◆ Problem to solve: Every line below that carries the word "adds" needs to be copied.

· · · · · · ·

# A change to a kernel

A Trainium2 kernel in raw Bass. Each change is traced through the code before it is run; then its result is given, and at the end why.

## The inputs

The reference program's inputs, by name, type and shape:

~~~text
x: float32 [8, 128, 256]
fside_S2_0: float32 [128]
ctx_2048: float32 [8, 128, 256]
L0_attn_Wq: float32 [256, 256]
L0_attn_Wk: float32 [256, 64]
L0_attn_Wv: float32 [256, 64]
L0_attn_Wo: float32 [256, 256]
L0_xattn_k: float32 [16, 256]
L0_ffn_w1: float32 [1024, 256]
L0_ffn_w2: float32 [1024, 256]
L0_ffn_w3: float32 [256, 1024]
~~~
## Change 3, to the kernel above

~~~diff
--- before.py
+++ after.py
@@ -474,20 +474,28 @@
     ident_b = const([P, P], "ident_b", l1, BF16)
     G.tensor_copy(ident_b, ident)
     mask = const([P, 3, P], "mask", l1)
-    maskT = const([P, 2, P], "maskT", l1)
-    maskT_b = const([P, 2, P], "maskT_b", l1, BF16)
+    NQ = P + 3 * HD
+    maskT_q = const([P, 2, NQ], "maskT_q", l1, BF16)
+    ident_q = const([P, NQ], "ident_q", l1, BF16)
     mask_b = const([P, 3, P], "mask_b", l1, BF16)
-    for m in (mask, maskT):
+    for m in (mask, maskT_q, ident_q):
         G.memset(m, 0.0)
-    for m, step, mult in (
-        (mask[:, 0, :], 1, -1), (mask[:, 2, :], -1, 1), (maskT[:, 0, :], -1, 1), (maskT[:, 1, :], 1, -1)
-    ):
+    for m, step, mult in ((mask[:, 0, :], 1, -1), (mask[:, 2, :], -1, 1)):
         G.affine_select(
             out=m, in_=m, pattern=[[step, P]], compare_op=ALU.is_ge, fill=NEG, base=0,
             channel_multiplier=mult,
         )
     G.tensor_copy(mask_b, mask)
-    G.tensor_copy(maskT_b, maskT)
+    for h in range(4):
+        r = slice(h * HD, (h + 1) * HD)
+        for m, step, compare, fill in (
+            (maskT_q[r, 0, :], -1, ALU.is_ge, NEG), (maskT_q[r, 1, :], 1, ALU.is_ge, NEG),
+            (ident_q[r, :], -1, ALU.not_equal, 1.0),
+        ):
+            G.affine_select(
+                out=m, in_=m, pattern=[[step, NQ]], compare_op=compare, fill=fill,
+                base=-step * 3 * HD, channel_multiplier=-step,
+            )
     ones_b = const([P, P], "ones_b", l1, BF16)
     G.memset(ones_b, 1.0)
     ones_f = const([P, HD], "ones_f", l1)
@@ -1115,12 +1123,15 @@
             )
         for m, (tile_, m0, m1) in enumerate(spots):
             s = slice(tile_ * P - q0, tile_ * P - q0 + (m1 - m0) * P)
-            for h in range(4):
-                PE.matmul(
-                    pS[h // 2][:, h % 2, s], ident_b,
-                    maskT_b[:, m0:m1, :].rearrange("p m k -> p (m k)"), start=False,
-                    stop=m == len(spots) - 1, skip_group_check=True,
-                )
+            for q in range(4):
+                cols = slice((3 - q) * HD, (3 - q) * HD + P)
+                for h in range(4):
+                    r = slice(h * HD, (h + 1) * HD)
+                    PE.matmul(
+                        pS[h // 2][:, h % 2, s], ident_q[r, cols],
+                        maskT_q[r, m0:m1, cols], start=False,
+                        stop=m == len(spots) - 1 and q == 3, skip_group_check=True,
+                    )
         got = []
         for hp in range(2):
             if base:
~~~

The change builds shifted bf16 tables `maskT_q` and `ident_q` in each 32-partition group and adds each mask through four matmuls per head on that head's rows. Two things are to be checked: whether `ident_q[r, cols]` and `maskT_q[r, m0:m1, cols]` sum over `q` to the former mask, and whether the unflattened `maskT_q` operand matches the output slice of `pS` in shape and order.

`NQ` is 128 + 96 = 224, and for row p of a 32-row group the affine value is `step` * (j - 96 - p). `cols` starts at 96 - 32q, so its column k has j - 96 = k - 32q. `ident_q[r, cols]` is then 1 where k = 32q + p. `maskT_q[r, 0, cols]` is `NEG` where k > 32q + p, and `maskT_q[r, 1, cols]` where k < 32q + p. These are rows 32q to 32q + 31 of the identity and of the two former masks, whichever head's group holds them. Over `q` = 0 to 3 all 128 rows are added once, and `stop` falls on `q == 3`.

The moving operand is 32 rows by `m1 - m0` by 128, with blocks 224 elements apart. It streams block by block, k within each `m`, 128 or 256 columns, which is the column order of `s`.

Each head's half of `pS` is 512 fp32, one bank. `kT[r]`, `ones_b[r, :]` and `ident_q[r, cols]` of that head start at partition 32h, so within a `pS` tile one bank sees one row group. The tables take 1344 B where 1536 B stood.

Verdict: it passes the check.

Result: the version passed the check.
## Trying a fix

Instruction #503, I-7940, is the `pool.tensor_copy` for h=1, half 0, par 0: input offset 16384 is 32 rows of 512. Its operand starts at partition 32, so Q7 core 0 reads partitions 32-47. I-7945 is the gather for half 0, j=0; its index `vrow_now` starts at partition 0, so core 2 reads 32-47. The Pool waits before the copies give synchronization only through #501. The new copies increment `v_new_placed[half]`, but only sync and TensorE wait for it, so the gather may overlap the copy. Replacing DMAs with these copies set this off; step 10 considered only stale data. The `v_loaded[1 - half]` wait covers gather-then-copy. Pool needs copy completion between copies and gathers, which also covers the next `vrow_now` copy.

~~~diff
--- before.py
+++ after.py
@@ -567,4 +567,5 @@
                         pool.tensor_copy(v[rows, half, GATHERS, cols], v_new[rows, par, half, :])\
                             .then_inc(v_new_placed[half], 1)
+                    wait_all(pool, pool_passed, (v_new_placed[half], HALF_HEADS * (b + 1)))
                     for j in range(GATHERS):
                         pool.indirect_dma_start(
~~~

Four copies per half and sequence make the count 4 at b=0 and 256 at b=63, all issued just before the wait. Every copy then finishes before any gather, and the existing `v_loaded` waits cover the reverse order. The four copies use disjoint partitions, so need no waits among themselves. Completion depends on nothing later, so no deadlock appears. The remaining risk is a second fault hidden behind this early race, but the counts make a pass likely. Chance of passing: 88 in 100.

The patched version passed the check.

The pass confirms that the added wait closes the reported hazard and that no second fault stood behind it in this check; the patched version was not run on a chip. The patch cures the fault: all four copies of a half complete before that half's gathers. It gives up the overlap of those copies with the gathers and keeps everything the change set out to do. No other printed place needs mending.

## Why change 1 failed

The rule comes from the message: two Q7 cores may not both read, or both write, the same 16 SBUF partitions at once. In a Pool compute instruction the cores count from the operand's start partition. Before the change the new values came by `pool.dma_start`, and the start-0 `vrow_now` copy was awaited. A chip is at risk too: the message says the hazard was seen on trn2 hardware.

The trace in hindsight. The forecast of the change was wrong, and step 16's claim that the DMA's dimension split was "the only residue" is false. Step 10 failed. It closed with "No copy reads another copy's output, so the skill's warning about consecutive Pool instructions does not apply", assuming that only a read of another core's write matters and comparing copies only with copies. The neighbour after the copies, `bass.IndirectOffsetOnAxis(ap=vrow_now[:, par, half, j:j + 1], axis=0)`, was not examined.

· · · · · · ·

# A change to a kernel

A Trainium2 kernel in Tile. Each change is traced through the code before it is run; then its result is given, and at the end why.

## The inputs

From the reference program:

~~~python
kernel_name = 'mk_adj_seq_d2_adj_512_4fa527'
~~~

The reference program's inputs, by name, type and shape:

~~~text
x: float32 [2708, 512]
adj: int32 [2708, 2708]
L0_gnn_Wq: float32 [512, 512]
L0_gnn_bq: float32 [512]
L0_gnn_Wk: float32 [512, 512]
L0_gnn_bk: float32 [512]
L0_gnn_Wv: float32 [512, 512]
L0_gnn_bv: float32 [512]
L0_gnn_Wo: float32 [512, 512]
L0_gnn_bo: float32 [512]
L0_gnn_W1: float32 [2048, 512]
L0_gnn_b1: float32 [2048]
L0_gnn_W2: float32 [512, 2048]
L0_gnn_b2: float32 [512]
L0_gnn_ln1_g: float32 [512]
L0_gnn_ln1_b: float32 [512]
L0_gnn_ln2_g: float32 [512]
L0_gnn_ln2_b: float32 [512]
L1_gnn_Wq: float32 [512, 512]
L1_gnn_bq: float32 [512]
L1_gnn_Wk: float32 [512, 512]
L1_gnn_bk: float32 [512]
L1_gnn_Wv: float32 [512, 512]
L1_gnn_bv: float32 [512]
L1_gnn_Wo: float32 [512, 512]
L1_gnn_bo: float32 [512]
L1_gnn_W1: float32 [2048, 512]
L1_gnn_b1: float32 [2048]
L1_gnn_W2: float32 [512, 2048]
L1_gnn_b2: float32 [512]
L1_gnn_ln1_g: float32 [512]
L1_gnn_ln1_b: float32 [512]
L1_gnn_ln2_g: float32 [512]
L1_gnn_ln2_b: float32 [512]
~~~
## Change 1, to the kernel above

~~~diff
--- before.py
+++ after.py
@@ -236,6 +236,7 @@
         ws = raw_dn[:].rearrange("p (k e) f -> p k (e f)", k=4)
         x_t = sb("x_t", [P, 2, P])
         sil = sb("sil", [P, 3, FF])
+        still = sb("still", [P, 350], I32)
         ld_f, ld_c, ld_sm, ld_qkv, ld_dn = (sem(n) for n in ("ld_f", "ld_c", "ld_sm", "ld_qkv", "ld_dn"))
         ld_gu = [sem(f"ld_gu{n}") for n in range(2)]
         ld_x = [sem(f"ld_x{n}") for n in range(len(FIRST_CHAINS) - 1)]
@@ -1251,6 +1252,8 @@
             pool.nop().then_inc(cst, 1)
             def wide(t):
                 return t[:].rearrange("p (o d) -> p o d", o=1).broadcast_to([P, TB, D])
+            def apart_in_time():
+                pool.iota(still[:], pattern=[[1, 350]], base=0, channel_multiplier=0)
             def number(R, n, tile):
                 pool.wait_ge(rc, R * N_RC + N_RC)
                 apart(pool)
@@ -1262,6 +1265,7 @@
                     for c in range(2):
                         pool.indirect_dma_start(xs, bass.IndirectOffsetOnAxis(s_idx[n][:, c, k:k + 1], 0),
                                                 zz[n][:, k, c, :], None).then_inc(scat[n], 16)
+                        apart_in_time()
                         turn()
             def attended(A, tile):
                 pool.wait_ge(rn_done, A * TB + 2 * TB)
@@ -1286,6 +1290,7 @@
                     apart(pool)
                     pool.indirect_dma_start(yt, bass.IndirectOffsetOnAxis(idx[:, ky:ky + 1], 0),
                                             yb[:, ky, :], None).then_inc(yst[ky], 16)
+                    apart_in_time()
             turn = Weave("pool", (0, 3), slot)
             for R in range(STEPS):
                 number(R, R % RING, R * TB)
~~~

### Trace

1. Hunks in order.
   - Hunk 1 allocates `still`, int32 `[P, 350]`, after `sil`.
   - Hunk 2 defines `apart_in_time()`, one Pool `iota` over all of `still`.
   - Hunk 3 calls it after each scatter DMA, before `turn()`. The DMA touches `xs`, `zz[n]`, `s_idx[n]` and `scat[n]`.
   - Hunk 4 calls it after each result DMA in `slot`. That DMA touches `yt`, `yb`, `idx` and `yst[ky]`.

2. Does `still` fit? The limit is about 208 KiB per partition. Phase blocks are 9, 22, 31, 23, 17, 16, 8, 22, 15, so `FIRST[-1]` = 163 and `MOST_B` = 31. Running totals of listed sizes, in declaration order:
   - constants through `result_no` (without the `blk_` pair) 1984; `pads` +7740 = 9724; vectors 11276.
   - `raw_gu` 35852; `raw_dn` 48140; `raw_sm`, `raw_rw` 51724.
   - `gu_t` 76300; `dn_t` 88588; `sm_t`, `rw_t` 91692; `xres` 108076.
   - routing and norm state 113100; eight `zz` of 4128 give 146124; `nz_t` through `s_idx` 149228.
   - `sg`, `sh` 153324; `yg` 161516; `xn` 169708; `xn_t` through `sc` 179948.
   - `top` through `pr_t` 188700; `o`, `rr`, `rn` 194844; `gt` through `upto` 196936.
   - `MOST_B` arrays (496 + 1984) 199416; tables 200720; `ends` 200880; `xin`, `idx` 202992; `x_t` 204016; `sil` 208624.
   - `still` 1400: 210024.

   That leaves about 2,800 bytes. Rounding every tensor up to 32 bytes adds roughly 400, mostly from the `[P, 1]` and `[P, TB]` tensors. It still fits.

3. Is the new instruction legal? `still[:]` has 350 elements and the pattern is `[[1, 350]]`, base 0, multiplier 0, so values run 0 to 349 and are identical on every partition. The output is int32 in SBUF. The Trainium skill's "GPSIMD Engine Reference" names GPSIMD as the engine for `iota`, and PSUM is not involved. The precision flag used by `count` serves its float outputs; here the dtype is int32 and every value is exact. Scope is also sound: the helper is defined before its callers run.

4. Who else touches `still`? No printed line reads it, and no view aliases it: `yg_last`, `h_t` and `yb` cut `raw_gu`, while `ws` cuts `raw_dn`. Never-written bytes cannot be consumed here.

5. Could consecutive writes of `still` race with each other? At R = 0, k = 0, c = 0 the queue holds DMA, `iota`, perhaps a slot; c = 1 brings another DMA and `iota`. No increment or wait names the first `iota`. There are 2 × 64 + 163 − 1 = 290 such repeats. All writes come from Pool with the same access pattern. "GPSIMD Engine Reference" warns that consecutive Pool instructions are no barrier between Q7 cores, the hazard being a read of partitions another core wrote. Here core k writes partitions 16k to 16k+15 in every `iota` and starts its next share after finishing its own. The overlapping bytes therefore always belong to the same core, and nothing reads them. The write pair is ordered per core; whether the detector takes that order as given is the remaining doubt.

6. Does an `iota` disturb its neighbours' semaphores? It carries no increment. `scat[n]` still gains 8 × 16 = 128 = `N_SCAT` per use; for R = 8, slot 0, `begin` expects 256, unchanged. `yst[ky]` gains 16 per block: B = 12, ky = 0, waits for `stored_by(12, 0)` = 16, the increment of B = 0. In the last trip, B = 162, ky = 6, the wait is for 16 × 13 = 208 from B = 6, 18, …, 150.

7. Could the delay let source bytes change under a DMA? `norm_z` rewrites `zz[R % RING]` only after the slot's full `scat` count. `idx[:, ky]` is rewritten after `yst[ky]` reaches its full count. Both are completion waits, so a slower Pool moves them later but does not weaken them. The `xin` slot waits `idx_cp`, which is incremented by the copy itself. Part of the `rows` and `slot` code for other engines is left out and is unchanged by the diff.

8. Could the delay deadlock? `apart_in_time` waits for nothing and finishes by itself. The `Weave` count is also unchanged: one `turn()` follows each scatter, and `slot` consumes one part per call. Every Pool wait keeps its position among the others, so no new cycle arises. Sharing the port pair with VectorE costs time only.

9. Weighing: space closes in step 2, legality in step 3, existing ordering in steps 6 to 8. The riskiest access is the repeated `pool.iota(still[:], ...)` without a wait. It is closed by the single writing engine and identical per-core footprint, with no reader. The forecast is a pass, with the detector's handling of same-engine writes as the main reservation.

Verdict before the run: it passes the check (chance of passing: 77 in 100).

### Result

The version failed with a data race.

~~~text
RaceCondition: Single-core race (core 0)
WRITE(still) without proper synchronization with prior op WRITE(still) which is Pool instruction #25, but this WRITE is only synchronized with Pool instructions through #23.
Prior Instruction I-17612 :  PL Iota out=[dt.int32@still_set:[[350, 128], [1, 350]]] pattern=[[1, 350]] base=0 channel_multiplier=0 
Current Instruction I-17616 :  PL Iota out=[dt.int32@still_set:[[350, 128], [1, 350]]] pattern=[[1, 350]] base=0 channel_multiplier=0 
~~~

· · · · · · ·

◆ Finished task:
The change builds shifted bf16 tables `maskT_q` and `ident_q` in each 32-partition group and adds each mask through four matmuls per head on that head's rows. Two things are to be checked: whether `ident_q[r, cols]` and `maskT_q[r, m0:m1, cols]` sum over `q` to the former mask, and whether the unflattened `maskT_q` operand matches the output slice of `pS` in shape and order.
   That leaves about 2,800 bytes. Rounding every tensor up to 32 bytes adds roughly 400, mostly from the `[P, 1]` and `[P, TB]` tensors. It still fits.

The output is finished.